Charlo con mi hermano, experto en budismo zen, y divagamos sobre el tema. Ha meditado a diario estos días de encierro forzoso y está lúcido como nunca, ingrávido, poroso. La gente anhela la pastilla que le salve, me recuerda, el político que le salve, el remedio asequible que le sirva la felicidad en tarifa plana. El efecto placebo se dispara cuando sentimos pánico y siempre surge quien se lucra con el fenómeno. Humble, el fundador de una iglesia americana, la ha liado parda con un placebo "milagroso" para el virus que está divulgando. La gente sugestionable que somatiza el pánico estos días es presa fácil. Personas que se quejan de cansancio, cefalea incluso pérdida de gusto y olfato y ven cómo el malestar se les borra de un día para otro. La panacea es dióxido de cloro, un tóxico que se usa como blanqueador y limpia superficies industriales, se le llama "suplemento mineral milagroso". Youtube y Facebook abundan en vídeos testimoniales sobre su fuerza supercurativa y los organismos oficiales ya se les han echado encima.

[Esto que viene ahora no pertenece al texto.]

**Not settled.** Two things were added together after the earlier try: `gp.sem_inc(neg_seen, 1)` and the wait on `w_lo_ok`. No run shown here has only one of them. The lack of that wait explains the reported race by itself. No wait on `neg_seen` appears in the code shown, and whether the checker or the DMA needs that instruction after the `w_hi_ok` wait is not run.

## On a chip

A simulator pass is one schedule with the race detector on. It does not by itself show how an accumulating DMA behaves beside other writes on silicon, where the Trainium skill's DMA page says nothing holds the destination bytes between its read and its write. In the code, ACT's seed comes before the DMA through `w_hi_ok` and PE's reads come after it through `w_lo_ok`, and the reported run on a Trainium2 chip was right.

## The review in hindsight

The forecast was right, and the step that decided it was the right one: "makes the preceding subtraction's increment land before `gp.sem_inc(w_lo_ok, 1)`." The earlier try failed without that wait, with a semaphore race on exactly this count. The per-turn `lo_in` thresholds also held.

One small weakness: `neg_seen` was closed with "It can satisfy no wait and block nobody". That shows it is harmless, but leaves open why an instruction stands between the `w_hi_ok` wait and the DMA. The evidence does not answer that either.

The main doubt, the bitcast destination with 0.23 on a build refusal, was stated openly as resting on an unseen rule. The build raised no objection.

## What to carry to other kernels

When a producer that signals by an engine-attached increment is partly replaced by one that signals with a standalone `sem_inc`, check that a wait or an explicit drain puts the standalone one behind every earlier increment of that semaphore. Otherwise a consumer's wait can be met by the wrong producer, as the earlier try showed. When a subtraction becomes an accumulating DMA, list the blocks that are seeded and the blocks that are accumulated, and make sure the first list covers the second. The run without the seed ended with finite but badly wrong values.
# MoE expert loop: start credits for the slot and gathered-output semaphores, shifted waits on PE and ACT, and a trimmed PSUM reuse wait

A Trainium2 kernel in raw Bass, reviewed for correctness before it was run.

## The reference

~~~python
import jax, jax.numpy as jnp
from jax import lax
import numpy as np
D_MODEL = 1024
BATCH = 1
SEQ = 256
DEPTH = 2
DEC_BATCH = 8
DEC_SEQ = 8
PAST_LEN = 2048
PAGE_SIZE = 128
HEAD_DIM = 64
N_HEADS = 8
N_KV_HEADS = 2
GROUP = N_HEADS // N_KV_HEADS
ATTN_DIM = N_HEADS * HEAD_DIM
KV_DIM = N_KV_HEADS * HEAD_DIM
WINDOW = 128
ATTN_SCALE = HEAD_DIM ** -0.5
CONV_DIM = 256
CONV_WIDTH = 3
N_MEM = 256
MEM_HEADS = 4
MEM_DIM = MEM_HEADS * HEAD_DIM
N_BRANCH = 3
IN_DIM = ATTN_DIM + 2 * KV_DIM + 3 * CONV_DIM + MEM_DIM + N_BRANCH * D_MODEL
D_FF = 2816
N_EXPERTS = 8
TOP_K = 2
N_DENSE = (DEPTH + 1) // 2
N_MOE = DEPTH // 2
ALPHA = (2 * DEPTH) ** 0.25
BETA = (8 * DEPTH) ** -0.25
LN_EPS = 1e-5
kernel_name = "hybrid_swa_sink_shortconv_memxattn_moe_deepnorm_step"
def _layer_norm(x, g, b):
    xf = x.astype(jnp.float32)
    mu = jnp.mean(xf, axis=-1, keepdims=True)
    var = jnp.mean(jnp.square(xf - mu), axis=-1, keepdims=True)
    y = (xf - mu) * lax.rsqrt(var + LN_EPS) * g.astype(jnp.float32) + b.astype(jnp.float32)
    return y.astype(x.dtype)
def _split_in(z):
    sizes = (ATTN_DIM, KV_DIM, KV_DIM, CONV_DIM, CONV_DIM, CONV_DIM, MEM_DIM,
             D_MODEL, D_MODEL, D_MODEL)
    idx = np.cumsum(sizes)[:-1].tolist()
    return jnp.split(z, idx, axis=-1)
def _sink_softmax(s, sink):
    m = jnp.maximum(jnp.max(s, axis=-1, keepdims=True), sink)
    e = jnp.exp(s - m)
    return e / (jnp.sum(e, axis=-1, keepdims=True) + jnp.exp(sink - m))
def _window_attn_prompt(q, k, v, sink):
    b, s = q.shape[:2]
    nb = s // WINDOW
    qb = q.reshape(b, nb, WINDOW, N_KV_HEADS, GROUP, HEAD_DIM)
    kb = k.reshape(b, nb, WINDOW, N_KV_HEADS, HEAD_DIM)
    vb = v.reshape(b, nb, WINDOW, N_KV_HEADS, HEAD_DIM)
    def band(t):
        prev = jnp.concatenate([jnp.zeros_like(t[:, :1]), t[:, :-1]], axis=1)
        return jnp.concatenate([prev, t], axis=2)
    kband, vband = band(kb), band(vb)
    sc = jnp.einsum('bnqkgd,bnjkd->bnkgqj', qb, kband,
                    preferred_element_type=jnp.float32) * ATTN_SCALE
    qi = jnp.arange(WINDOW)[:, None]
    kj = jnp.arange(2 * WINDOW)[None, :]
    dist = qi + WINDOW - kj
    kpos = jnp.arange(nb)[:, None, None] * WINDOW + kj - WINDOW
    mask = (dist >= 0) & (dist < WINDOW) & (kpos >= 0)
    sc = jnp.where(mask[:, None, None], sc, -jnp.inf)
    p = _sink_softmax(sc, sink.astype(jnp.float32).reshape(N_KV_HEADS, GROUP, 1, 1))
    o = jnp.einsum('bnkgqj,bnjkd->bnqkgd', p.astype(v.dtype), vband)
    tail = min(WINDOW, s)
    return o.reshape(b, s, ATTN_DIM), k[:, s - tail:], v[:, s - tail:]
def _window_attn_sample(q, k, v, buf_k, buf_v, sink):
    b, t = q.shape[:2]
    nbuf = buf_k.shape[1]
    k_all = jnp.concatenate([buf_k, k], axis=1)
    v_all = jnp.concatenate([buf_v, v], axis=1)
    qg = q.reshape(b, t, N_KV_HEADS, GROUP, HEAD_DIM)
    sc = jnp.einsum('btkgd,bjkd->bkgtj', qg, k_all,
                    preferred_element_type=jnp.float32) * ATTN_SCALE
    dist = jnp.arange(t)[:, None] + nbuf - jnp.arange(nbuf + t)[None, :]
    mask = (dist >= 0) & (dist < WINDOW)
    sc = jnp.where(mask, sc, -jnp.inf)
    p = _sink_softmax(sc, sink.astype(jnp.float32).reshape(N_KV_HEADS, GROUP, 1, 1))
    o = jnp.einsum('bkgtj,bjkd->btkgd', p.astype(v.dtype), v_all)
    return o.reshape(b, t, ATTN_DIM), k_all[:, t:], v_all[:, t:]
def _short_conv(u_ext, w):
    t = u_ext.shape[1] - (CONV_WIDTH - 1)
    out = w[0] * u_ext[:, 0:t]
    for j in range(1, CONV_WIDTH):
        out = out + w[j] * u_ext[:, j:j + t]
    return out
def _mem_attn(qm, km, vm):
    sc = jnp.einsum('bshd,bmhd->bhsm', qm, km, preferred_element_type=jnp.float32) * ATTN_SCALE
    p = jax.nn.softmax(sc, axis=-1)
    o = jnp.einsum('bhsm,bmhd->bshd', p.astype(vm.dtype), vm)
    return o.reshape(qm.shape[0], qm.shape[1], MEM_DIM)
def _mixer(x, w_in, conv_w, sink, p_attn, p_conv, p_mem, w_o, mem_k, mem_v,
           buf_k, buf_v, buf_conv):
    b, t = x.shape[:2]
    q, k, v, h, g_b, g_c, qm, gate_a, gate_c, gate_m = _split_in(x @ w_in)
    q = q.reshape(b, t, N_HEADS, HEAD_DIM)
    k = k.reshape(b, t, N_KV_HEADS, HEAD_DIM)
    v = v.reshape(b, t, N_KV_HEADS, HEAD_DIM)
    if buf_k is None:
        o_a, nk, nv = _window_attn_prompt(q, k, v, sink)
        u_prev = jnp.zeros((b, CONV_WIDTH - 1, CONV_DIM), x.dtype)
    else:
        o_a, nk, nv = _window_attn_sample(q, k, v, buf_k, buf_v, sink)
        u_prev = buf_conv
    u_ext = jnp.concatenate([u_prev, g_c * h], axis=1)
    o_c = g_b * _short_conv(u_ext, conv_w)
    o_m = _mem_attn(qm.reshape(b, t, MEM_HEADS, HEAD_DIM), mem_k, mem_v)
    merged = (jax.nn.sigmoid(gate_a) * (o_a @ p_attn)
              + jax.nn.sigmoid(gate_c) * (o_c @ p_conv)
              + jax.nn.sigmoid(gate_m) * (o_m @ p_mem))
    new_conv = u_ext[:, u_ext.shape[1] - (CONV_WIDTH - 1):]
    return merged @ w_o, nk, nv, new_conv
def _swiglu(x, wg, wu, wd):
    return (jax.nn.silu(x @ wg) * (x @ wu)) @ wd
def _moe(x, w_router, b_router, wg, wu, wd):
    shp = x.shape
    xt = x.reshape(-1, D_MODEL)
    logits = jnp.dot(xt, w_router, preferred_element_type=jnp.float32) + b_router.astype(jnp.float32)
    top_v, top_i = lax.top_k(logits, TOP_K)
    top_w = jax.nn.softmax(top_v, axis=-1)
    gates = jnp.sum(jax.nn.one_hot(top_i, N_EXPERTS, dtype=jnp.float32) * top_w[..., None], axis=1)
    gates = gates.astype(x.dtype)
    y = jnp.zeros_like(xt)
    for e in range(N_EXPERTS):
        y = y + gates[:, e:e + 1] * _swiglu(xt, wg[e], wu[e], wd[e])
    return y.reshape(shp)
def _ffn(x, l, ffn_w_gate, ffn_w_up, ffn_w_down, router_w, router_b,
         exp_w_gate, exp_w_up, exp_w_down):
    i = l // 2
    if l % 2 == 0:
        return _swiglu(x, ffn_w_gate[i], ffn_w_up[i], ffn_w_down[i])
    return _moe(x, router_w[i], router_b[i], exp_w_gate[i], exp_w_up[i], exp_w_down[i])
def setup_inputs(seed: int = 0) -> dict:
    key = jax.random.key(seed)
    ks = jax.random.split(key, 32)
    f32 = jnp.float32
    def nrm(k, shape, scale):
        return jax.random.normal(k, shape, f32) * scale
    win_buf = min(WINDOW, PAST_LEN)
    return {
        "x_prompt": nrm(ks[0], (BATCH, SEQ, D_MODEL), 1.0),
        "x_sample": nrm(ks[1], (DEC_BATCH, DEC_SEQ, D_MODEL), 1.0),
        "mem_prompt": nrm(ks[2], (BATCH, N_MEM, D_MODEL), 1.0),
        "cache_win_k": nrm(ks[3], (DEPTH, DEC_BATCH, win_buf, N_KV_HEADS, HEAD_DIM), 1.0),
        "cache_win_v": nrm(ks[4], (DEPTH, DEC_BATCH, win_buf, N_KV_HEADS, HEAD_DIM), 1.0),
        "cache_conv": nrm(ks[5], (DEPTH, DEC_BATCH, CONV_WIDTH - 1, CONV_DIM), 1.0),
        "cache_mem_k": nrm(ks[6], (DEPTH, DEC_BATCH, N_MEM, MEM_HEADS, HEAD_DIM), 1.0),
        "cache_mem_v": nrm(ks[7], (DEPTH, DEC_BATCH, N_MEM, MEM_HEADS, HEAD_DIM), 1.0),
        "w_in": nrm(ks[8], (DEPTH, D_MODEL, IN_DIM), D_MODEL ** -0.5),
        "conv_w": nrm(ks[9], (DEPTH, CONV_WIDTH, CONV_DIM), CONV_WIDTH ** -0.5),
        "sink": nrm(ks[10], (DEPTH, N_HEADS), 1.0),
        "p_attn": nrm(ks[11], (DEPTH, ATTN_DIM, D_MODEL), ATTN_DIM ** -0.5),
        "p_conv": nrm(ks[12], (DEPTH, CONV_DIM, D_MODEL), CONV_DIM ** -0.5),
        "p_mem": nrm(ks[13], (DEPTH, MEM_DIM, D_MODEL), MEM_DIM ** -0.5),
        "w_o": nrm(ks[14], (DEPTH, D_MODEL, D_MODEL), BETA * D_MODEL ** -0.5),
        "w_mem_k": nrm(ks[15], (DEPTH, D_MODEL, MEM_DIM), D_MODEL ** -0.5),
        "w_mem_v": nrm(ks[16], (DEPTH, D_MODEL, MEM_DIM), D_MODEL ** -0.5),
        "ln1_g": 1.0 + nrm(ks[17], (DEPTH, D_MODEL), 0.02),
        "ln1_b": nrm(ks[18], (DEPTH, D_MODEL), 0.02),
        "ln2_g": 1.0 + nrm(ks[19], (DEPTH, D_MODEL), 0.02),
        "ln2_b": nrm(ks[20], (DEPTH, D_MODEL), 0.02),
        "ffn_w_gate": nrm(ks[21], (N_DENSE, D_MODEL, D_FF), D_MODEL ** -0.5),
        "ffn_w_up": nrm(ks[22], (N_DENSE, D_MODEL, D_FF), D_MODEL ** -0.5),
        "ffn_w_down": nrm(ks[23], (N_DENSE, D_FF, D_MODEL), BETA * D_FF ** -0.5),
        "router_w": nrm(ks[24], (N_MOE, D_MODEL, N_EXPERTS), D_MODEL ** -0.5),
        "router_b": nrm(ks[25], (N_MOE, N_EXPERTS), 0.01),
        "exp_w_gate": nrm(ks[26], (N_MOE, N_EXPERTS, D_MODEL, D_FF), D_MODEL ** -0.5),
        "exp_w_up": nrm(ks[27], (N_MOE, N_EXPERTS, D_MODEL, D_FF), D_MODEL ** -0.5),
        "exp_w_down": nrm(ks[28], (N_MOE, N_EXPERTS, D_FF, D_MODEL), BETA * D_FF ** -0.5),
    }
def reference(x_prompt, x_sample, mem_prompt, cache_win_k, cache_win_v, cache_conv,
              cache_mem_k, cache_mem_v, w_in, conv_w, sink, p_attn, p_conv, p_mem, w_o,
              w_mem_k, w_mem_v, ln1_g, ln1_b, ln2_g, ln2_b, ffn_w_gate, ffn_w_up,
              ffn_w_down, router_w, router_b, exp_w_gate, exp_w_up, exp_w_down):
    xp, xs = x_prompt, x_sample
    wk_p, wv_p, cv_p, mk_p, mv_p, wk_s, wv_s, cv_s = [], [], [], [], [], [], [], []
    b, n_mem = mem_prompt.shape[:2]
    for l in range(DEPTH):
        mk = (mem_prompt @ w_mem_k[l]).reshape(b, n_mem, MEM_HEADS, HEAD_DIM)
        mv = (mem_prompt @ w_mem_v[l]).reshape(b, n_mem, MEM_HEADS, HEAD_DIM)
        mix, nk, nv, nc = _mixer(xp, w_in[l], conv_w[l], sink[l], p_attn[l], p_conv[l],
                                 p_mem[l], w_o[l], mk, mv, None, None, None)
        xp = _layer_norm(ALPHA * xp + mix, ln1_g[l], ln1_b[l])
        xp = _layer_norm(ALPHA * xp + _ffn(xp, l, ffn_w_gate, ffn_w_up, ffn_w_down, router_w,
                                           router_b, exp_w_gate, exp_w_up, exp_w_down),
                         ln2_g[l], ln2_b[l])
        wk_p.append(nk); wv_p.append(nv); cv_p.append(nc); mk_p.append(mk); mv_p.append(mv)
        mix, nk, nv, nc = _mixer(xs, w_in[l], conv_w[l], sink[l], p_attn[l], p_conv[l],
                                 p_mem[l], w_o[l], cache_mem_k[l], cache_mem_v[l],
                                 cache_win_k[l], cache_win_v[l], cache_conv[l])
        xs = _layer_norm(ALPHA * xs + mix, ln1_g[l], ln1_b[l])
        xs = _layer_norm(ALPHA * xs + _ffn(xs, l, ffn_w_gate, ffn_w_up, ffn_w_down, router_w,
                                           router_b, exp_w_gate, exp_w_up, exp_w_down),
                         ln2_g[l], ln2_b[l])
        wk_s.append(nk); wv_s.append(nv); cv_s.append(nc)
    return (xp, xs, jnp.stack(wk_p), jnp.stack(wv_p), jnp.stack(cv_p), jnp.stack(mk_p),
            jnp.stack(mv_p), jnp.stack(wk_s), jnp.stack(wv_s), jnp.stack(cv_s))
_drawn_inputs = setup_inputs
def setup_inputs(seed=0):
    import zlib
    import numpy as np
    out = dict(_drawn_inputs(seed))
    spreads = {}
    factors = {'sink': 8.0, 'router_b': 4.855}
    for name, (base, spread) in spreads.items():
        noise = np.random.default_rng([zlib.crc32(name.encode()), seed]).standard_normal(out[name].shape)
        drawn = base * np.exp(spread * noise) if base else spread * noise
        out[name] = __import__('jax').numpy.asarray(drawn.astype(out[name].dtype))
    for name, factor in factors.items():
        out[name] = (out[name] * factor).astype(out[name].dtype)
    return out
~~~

Antes la tribuna desde la que hablaban los sabios exigía una larga criba. Un orador superaba extensas pruebas para obtener la atención de su público. Ahora abundan los seudoexpertos, "opiniáticos" o influencers que tienen a mano una ventana a la que asomarse para recabar adeptos. A mayor complacencia con la expectativa de su público, mayor alcance de su mensaje. Y la información relevante está escondida entre seudodatos, todo es tan masivo y cambiante que ni siquiera los expertos acreditados tienen calma para digerirlo. Se les exigen juicios rápidos, posicionamientos, filias y fobias, subidas de voz.
"En el lío de discursos ─me recuerda mi hermano─, yo me vuelvo espacio". Fiel a los principios del mindfulness, ha aprendido a silenciar el ruido, a ser la pantalla donde se proyecta una realidad mutante, rápida, dramática. "Soy la habitación ─improvisa─ a la que le da igual que muevas los muebles". Y me recuerda un relato zen donde el protagonista, un granjero indolente baqueteado por las desgracias, nunca se queja de su buena o mala fortuna: su hijo se rompe una pierna y no se lamenta. Al día siguiente su fractura lo libra de ser reclutado para la guerra y tampoco lo celebra. "Todo en la vida sucede por oleadas ─me dice─, hay subidas y bajadas, tensión y distensión, placer y displacer. Lo importante es seguir un paso atrás de ti mismo, no acudir a los reclamos de tu ego".
¿Qué diría el granjero zen sobre nuestro estancamiento en la fase cero? Algo bueno se prepara para los valencianos, señalaría, y no merece la pena que nos lamentemos.